Similarly, we can plot 3-band combinations as true-color or false-color (color-infrared, CIR) image by selecting the bands to plot as RGB:
xds.sel(band=[3, 2, 1]).plot.imshow(robust=True)
<matplotlib.image.AxesImage at 0x28682744100>
c:\Users\Andi\mambaforge\envs\geopython\lib\site-packages\matplotlib\cm.py:494: RuntimeWarning: invalid value encountered in cast xx = (xx * 255).astype(np.uint8)
xds.sel(band=[4, 3, 2]).plot.imshow(robust=True)
<matplotlib.image.AxesImage at 0x286827ca470>
Instead of using robust=True
we could also constrain the color stretch to the respective quantiles using the vmin
and vmax
keyword arguments.
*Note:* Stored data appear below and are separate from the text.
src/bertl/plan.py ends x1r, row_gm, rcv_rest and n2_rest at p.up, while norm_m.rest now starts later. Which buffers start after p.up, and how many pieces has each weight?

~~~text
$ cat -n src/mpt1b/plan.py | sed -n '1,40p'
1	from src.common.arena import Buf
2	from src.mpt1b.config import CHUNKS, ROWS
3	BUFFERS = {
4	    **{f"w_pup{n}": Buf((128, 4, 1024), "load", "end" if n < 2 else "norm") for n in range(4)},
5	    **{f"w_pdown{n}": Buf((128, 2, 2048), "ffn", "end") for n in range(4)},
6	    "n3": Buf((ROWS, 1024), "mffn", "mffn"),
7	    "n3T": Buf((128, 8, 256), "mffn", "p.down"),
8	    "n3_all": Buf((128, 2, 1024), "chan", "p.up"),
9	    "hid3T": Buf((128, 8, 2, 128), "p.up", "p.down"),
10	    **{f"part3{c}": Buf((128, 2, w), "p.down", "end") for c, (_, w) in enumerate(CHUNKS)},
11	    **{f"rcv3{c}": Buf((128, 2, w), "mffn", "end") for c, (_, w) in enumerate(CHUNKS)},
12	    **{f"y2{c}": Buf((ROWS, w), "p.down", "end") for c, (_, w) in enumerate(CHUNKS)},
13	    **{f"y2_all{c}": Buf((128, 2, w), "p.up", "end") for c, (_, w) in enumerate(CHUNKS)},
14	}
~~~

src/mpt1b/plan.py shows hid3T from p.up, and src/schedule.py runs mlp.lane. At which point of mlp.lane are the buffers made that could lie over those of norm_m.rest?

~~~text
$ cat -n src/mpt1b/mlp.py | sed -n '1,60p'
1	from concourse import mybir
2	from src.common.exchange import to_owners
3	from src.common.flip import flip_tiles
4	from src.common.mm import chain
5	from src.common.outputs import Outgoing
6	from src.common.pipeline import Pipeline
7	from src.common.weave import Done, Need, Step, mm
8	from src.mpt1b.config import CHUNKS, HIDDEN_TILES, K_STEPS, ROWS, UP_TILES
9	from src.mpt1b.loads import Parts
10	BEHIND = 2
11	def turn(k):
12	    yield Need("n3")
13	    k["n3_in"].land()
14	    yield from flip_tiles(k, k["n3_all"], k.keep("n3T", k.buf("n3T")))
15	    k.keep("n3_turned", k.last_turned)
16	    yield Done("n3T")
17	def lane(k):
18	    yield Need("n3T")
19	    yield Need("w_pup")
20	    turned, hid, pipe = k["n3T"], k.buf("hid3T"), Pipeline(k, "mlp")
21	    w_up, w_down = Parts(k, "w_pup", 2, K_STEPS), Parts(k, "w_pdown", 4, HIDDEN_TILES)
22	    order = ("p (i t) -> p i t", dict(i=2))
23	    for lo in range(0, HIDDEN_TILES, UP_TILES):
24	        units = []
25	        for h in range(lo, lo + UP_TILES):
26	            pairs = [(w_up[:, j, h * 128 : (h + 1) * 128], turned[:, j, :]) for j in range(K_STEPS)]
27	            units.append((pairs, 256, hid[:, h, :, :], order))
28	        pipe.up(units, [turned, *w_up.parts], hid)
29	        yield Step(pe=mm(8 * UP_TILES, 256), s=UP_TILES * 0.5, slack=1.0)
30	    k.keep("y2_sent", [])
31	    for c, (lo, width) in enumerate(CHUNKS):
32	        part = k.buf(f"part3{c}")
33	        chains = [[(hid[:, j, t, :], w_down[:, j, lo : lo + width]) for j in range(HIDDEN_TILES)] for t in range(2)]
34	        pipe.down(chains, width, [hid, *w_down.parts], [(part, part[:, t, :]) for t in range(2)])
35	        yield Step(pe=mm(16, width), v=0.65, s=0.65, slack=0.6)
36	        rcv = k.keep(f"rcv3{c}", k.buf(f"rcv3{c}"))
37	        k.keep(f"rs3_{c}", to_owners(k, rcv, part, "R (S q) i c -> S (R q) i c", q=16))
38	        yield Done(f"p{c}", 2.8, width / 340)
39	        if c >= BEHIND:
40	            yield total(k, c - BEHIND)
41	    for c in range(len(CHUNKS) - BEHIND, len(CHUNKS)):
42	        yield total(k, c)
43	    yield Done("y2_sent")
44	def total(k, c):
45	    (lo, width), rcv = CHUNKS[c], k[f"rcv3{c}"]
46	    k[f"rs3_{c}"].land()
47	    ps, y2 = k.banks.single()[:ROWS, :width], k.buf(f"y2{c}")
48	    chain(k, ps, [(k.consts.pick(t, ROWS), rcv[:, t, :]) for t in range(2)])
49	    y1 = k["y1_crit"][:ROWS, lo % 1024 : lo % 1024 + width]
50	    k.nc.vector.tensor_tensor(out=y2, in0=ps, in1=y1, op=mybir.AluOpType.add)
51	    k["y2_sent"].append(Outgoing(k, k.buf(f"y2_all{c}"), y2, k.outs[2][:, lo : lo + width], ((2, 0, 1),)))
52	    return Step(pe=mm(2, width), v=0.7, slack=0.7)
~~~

Try also other quantiles or explicit values and see how this affects the image display.
xds.sel(band=[3, 2, 1]).plot.imshow(
vmin=xds.sel(band=[3, 2, 1]).quantile(0.02),
vmax=xds.sel(band=[3, 2, 1]).quantile(0.98))
<matplotlib.image.AxesImage at 0x28682618ac0>
c:\Users\Andi\mambaforge\envs\geopython\lib\site-packages\matplotlib\cm.py:494: RuntimeWarning: invalid value encountered in cast xx = (xx * 255).astype(np.uint8)
Now you know how to work with xarray
on a single multispectral image and you are ready to expand this by the time dimension. Several tutorials of E-TRAINEE Module 1 use xarray
to handle satellite image time series.